Photo via Popular Science In the quest for alternative, small-scale energy producing technology, one company has invented a device that can power electronics with something you’ve been just flushing down the toilet all this time–your pee.

The portable, pee-powered battery, called MetalCell, can create enough of a charge to power a laptop for over four hours. The technology, while seeming to be modern, is actually reminiscent of an electricity producing method used close to 2 thousand years ago.

According to Popular Science, the battery was designed by a South Korean company for military situations where it may be hard to find power for electronic gadgets. It’s small enough to be transported easily and can produce energy to run equipment when no other sources are available.

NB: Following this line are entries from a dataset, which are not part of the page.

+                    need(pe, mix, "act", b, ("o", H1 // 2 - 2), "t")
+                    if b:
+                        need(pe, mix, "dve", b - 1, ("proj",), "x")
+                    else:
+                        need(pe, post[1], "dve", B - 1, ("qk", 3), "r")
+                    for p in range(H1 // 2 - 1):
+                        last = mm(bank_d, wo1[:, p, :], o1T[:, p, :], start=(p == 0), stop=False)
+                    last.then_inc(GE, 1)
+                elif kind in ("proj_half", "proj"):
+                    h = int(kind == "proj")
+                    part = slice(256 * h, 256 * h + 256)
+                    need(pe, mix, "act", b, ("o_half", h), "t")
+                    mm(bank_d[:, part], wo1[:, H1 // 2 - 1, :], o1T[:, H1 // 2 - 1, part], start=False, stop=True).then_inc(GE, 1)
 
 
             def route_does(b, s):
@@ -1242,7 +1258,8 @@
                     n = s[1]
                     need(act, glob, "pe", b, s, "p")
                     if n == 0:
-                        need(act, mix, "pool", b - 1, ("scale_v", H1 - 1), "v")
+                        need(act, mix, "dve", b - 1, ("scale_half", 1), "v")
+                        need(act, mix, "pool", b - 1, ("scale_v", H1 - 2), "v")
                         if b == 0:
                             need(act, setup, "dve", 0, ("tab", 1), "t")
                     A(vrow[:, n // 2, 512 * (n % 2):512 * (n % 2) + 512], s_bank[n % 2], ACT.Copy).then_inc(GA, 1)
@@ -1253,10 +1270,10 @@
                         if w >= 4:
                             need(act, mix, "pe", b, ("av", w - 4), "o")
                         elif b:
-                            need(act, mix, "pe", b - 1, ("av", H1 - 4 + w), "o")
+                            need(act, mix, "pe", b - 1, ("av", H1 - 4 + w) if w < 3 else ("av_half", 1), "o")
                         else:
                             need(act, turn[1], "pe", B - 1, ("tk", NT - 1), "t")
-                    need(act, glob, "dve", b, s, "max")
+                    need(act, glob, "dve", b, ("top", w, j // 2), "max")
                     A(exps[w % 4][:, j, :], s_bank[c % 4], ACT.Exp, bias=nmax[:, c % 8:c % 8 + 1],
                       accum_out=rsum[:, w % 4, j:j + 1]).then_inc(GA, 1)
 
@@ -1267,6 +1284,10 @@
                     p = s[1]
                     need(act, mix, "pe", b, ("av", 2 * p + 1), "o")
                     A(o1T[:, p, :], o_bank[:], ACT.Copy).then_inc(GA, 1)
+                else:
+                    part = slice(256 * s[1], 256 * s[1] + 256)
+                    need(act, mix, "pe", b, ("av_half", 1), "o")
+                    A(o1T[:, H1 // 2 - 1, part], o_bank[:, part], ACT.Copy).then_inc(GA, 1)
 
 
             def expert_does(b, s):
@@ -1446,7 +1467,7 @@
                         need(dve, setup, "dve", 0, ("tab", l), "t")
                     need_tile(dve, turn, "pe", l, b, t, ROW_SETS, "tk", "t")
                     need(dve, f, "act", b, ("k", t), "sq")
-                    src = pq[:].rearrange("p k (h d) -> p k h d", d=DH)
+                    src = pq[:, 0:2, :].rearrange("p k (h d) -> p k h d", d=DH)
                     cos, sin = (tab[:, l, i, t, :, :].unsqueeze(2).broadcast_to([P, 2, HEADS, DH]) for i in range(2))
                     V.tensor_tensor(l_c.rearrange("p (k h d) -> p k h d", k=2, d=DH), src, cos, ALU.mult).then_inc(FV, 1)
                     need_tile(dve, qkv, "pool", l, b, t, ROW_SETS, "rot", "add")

Aside from urine, the MetalCell can produce electricity with just saltwater. Inside the battery are magnesium plates which react with sodium to generate a small amount of electricity. A report on the MetalCell’s capabilities says the chemical reaction may be a more convenient power generating method other methods are unavailable: The device, known as MetalCell, is a backup power source that runs on sodium and can keep a laptop charged for more than four hours, its maker says.

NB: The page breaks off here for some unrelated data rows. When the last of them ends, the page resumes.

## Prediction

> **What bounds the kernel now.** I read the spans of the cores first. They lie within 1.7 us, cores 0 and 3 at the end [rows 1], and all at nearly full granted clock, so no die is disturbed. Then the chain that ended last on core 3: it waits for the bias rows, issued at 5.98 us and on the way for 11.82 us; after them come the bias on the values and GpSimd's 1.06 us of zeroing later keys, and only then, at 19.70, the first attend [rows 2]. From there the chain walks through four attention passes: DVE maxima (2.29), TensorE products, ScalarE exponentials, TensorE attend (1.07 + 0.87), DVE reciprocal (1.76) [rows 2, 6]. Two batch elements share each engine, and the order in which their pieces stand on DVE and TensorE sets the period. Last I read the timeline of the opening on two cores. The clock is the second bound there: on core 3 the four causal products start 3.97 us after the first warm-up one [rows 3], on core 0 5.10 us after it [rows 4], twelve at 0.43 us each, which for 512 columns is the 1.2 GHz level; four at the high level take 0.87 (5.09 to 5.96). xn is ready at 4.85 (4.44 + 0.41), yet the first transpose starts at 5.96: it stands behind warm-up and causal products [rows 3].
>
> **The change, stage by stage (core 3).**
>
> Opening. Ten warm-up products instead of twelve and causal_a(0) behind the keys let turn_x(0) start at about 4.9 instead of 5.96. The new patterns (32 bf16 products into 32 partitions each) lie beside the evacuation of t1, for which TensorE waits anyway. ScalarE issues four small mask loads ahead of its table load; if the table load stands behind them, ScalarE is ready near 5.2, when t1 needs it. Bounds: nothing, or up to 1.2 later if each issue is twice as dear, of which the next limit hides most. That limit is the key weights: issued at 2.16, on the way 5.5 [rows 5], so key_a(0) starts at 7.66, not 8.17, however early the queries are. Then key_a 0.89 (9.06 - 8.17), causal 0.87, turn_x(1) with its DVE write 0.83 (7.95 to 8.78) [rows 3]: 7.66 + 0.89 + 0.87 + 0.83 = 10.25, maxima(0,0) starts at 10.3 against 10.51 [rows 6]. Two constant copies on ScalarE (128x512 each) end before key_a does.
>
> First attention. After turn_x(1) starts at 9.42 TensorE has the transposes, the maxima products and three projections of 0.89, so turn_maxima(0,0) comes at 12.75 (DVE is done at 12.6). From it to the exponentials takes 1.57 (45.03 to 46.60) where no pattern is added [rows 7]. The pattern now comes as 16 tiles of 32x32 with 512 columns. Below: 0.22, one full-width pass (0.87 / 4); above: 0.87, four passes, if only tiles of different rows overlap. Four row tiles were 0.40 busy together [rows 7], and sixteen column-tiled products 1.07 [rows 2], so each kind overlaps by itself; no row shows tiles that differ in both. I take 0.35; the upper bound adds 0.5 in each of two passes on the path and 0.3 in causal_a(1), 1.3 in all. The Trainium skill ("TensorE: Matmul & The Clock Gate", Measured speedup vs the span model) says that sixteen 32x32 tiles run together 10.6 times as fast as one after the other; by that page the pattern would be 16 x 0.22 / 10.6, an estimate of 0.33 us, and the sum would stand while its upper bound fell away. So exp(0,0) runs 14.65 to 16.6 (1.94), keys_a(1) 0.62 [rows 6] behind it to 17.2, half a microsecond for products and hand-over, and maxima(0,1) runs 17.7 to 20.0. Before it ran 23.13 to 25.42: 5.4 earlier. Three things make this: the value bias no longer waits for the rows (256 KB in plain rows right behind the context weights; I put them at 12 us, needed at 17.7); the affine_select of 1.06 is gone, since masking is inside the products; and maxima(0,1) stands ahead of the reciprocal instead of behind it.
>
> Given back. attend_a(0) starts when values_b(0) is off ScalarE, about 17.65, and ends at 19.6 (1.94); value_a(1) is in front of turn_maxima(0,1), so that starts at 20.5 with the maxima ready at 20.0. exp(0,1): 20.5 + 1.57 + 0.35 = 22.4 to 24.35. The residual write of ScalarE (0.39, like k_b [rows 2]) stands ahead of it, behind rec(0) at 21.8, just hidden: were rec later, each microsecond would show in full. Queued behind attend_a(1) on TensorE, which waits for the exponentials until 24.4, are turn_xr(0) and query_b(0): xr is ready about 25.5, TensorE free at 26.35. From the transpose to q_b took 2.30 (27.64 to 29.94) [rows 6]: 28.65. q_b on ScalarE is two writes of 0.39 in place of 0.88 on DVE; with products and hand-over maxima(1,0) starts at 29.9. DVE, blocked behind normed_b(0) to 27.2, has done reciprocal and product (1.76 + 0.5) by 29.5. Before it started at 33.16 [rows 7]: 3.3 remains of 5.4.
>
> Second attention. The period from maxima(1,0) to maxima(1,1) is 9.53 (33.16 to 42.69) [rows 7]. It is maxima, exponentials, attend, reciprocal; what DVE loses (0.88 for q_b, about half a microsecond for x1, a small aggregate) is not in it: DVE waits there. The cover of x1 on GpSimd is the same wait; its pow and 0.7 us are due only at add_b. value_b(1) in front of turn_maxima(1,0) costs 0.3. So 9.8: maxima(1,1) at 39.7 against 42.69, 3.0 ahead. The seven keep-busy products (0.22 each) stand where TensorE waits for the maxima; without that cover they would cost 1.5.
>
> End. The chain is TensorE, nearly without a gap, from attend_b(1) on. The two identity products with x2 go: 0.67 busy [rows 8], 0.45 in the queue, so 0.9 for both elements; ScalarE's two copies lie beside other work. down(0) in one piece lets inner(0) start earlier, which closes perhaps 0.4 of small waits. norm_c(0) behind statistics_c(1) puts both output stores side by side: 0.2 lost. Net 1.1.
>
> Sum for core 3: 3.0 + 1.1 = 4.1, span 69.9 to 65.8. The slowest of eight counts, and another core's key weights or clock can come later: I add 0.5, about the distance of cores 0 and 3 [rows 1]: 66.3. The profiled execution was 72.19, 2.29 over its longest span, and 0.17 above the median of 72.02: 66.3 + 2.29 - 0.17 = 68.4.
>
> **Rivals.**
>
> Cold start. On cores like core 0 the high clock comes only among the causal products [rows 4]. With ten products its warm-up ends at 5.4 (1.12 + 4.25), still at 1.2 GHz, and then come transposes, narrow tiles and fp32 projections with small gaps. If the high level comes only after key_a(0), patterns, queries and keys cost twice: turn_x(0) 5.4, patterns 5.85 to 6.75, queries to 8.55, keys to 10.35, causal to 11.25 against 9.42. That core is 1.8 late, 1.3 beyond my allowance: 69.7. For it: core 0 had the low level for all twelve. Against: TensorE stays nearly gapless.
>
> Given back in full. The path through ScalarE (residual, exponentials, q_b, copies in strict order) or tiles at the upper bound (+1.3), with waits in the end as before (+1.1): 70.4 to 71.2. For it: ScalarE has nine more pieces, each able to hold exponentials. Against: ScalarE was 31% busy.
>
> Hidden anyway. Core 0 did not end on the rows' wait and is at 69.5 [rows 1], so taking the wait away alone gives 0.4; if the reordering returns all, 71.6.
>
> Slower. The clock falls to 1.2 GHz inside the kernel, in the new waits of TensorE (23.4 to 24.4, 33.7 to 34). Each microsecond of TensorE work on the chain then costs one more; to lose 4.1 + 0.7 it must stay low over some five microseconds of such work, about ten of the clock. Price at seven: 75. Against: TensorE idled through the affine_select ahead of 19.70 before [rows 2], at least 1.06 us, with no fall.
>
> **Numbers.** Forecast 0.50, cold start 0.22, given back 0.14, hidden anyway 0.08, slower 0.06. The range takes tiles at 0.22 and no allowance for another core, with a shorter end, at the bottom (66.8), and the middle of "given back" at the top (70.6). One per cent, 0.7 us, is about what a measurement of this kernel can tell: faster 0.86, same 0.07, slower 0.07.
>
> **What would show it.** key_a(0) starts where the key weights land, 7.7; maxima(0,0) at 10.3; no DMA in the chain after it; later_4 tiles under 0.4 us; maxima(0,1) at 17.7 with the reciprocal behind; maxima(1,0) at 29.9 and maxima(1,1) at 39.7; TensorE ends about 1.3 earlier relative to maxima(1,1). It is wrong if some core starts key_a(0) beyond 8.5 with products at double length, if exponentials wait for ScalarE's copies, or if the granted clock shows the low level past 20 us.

The design is relatively simple: a small, ruggedized box with magnesium plates inside. If an electrical gadget — anything from a computer to a flashlight — runs out of energy, a soldier on the battlefield could pour saltwater into the MetalCell and use the device as an emergency power source.

This method of producing a small amount of electricity resembles technology that dates back to nearly 2 thousand years. An artifact was discovered bearing similar qualities that may have been used to generate low-level voltage.

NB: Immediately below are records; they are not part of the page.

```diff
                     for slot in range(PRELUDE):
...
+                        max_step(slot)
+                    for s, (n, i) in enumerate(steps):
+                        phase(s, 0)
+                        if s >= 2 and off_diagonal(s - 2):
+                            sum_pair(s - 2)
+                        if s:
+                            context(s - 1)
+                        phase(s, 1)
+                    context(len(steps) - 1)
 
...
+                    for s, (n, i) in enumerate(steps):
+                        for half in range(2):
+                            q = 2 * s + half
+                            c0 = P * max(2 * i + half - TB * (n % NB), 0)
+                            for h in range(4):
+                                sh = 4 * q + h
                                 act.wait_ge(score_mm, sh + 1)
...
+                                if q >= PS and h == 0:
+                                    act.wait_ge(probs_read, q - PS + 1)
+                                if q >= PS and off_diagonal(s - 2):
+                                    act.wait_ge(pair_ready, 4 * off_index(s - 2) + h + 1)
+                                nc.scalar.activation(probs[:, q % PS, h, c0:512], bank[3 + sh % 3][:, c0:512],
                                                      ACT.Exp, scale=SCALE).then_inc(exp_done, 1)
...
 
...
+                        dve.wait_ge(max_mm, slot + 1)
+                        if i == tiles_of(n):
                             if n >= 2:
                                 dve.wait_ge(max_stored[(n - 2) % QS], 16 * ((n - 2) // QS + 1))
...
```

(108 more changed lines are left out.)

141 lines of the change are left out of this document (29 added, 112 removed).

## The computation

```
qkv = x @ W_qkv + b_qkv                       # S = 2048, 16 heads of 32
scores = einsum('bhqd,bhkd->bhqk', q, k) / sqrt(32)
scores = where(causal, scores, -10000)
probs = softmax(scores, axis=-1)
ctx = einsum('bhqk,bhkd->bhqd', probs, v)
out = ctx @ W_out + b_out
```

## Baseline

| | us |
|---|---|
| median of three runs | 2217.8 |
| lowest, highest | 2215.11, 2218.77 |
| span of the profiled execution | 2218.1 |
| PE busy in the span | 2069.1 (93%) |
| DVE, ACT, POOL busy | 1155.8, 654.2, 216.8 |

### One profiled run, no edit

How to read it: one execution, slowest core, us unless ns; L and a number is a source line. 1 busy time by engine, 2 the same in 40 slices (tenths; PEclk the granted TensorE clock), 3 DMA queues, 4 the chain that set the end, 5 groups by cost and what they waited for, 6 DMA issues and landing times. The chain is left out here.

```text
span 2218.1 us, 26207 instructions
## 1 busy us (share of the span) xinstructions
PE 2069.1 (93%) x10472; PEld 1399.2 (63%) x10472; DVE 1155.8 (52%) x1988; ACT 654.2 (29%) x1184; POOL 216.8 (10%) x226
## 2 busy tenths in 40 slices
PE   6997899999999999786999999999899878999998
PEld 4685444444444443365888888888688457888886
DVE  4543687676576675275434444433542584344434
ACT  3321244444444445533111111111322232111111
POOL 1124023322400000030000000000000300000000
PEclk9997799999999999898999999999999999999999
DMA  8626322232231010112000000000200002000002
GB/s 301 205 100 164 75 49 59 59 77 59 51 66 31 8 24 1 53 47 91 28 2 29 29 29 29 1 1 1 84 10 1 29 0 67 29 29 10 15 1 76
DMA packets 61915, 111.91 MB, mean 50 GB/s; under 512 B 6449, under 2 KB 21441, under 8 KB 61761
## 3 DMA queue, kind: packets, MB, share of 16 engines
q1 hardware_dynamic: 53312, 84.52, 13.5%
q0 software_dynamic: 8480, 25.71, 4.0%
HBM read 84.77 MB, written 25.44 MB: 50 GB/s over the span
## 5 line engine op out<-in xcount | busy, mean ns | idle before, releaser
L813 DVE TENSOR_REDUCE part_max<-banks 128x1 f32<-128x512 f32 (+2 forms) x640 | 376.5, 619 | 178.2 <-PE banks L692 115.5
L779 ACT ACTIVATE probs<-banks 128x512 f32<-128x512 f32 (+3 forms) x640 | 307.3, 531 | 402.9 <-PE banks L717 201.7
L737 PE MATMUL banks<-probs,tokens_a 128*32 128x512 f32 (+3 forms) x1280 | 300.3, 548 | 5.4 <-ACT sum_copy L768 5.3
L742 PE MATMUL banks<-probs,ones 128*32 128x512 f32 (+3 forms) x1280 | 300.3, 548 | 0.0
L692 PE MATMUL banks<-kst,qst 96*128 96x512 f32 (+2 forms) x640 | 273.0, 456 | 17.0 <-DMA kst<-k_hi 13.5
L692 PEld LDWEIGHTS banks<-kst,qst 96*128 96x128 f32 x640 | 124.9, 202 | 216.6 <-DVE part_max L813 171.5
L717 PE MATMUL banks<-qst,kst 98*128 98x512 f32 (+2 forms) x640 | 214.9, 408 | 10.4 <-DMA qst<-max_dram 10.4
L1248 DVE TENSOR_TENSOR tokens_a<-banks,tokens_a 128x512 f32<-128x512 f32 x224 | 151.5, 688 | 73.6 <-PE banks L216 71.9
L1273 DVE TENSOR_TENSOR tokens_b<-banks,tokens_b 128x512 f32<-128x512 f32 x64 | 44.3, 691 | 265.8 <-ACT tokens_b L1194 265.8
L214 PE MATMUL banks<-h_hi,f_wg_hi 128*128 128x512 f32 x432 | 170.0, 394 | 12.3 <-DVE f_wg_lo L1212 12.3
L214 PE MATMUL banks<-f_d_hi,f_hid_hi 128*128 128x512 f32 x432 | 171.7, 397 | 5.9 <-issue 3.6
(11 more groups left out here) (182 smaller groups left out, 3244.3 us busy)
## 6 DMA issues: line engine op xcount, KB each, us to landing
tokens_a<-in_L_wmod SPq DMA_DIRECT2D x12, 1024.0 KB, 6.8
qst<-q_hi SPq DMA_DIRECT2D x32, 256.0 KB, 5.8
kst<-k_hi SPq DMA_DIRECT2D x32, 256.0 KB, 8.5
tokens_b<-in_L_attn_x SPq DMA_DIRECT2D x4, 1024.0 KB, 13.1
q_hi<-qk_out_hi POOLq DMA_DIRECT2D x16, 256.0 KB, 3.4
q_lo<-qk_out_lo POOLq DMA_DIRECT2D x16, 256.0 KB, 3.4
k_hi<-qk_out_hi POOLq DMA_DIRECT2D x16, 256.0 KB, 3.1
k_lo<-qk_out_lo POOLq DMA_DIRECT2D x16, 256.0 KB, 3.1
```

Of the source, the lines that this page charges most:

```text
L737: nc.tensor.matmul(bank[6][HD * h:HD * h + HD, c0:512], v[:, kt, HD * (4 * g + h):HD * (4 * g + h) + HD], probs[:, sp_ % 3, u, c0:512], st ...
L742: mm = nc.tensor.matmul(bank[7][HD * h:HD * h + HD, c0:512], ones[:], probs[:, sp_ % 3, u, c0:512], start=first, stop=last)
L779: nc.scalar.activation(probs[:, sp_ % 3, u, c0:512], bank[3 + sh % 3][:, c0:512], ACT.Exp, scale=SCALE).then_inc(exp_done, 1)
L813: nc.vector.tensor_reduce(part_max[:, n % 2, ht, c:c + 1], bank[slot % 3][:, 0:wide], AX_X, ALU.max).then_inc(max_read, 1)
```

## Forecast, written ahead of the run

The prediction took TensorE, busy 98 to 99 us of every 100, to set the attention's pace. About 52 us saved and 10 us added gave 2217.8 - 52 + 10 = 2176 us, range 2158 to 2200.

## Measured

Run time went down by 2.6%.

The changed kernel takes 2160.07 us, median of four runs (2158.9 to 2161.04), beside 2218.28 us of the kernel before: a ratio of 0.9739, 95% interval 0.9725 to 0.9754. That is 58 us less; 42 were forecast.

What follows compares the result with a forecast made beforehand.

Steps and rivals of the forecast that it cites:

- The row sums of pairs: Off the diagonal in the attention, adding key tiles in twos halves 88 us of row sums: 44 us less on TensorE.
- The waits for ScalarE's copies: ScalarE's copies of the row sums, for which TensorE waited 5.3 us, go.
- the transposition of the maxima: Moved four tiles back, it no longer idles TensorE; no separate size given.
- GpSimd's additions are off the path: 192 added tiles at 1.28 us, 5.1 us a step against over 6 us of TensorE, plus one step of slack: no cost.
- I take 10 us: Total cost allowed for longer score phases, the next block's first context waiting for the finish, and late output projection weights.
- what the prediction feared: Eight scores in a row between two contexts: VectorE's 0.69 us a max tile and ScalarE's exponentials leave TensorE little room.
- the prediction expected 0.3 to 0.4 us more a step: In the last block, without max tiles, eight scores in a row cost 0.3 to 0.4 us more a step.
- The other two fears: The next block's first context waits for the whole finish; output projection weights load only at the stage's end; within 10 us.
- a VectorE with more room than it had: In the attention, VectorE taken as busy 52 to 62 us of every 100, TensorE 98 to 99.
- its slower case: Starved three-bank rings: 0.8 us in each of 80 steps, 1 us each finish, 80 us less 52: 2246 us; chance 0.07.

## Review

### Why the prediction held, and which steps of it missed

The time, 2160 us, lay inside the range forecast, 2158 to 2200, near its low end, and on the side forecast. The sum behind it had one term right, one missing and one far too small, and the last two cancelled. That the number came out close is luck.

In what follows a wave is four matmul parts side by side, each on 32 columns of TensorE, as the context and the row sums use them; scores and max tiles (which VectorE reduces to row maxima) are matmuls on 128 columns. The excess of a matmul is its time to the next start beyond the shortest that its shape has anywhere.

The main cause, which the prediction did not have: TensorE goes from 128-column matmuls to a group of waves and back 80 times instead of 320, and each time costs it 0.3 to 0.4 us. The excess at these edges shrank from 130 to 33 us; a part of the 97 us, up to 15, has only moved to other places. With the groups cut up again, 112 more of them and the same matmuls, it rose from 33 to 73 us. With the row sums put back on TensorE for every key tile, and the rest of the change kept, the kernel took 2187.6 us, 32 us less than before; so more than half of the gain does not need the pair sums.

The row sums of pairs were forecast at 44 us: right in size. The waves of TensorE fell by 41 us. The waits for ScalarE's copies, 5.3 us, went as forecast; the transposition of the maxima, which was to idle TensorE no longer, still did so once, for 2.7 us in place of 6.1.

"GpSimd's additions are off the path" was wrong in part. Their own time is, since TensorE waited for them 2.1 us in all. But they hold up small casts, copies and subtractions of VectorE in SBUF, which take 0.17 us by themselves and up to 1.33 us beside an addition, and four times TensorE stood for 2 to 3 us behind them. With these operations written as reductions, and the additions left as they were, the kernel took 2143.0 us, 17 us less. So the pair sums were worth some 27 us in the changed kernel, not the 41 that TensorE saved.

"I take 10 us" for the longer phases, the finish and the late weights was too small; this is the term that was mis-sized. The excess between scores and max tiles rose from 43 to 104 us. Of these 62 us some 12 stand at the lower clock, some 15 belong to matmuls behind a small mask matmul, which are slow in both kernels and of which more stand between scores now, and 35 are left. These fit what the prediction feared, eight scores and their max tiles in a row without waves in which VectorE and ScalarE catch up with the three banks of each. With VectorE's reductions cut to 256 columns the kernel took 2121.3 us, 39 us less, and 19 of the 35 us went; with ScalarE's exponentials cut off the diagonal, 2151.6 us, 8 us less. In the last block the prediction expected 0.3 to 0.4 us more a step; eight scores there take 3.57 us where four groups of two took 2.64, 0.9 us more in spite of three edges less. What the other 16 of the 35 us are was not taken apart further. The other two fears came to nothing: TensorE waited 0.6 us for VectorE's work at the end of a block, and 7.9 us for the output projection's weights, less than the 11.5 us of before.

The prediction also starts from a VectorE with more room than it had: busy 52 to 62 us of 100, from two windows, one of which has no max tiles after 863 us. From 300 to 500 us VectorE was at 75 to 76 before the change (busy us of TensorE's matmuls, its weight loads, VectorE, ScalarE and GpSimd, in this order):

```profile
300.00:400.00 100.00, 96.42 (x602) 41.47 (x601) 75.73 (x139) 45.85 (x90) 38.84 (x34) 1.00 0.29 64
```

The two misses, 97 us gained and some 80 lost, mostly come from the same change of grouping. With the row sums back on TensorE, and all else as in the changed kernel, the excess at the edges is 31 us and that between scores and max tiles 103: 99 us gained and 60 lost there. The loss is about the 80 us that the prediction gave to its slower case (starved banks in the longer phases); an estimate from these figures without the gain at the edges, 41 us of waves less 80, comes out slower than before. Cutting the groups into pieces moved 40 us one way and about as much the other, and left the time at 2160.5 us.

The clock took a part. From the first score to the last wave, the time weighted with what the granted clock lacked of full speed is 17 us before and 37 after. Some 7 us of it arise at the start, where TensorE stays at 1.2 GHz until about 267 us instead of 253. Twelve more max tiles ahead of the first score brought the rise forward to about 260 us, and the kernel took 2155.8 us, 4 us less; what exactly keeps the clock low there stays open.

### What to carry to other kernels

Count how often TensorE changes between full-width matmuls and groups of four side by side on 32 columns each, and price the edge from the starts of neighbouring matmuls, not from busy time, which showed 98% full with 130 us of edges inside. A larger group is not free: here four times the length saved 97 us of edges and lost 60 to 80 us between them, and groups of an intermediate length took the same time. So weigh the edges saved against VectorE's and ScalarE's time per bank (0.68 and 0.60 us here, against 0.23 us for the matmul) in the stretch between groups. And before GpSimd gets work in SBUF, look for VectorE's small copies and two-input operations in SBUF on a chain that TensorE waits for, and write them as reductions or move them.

Known as Baghdad Batteries, terracotta jars were found containing a copper cylinder and an iron rod that some believe could produce electricity when an acidic substance, like lemon juice, was added. Just how much electricity the MetalCell can produce, and how readily available the materials needed to make are, could determine its viability in non-military applications.

While it may not be superior to renewable sources like wind or solar generated power for long term energy needs, this pee-powered device could be an alternative in the future–or for when nature calls.